** Provided records follows **

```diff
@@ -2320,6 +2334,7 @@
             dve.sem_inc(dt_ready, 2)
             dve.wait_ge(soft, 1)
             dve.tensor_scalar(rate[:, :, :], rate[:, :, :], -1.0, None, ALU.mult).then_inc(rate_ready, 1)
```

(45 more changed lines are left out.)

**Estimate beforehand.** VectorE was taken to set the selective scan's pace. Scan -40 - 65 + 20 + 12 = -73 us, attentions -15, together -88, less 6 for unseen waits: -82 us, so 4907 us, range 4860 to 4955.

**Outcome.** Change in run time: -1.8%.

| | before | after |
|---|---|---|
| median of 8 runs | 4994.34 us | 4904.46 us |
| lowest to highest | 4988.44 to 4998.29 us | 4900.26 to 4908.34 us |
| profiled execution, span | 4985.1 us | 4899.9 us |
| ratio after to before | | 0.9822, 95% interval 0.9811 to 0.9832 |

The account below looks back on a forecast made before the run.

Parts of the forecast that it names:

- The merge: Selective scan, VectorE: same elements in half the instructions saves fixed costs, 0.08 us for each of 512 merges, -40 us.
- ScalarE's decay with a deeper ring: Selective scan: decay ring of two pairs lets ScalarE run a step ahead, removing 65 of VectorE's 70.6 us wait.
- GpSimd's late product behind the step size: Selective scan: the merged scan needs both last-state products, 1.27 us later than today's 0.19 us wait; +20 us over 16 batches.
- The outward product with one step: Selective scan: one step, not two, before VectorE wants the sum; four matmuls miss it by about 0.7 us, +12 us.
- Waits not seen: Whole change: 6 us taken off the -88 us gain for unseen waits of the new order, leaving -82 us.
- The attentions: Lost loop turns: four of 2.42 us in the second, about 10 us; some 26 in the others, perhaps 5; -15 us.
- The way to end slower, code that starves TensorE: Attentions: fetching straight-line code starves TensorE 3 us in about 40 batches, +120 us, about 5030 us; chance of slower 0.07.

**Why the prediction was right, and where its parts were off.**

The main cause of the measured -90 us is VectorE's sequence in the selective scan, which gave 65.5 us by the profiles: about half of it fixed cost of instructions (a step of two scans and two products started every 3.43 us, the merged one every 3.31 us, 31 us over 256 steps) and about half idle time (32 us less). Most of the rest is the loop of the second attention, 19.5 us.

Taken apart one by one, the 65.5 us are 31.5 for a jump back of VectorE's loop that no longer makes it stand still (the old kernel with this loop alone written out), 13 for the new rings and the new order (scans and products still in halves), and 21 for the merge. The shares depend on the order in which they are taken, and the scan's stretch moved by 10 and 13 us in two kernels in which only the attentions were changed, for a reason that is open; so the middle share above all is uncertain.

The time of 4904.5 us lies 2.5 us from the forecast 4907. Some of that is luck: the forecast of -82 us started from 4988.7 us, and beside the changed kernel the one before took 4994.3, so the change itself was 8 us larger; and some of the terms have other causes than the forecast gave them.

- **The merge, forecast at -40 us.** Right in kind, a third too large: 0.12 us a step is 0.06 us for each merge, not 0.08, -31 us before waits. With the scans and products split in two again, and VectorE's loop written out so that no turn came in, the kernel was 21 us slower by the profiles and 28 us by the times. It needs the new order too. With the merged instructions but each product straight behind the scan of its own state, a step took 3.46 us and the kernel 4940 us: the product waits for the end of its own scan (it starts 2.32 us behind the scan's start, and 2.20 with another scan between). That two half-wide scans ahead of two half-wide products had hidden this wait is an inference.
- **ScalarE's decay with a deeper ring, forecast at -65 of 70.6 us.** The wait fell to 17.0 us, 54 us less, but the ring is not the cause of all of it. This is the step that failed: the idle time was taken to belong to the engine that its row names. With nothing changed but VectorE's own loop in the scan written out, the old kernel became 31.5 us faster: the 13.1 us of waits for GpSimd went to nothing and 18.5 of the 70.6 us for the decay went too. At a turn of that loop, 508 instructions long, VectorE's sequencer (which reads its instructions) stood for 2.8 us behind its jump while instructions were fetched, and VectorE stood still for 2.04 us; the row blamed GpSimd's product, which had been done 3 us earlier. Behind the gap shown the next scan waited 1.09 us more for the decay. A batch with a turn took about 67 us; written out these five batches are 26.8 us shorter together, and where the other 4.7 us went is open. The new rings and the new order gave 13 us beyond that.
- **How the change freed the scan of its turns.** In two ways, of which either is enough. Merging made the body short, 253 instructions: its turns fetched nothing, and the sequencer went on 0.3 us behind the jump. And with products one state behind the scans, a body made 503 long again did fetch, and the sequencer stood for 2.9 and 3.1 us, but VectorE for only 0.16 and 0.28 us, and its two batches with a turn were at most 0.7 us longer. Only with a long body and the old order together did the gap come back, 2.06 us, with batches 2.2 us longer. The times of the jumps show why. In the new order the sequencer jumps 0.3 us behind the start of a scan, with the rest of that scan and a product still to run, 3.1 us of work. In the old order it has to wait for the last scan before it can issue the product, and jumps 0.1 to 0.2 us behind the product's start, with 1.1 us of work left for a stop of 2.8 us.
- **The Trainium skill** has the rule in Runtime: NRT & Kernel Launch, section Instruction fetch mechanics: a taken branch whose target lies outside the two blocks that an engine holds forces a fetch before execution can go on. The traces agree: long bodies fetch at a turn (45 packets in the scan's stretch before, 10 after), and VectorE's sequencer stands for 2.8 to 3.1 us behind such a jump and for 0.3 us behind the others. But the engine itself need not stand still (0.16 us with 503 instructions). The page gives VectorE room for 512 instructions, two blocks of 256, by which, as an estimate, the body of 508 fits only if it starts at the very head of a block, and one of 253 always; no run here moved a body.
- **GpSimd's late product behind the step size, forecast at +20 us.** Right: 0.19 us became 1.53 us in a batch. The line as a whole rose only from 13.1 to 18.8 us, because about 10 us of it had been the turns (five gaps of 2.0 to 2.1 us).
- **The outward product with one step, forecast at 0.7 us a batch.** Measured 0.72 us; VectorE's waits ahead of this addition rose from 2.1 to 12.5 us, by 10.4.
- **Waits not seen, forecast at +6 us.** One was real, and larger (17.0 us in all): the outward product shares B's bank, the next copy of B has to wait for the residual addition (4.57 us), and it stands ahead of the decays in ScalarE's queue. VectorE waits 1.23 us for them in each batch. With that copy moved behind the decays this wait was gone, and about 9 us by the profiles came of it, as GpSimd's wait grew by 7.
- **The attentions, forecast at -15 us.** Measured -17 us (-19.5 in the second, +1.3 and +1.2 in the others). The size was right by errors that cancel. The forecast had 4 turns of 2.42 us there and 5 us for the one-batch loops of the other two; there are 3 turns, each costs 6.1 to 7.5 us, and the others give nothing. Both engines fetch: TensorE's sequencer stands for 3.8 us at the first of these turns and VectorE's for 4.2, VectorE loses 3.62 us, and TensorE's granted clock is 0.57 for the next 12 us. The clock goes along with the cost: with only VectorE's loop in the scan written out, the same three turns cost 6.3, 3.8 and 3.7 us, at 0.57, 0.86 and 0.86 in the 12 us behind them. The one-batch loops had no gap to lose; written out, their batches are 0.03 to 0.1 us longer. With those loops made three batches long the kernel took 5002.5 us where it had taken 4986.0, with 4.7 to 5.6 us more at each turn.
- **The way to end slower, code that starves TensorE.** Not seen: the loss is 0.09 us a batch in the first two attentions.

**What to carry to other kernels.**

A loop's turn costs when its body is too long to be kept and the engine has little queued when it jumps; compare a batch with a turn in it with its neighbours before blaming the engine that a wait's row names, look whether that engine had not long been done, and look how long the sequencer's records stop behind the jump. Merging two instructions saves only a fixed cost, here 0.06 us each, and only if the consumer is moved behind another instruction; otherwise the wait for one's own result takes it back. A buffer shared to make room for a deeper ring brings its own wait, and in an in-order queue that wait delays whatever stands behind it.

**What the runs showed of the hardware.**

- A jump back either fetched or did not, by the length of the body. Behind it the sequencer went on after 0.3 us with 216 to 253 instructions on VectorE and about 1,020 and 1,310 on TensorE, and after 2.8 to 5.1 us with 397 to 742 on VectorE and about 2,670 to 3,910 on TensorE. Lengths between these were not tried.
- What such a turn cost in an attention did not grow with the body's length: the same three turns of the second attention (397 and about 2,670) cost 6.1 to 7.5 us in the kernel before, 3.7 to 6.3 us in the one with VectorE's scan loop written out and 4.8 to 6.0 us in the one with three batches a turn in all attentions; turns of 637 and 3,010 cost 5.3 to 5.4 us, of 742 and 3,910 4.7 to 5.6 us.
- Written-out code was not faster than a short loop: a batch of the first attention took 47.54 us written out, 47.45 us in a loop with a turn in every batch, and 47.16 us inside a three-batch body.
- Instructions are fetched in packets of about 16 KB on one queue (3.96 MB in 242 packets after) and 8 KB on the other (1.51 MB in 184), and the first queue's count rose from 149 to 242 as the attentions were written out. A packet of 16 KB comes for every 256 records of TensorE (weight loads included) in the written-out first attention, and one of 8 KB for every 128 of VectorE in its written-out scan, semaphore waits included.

** End of Provided records **

An exact copy of the lines above, from the one containing "to 0.9832 |" through the one containing "- GpSimd's late", is the whole of the answer.

| ratio after to before | | 0.9822, 95% interval 0.9811 to 0.9832 |

The account below looks back on a forecast made before the run.

Parts of the forecast that it names:

- The merge: Selective scan, VectorE: same elements in half the instructions saves fixed costs, 0.08 us for each of 512 merges, -40 us.
- ScalarE's decay with a deeper ring: Selective scan: decay ring of two pairs lets ScalarE run a step ahead, removing 65 of VectorE's 70.6 us wait.
- GpSimd's late product behind the step size: Selective scan: the merged scan needs both last-state products, 1.27 us later than today's 0.19 us wait; +20 us over 16 batches.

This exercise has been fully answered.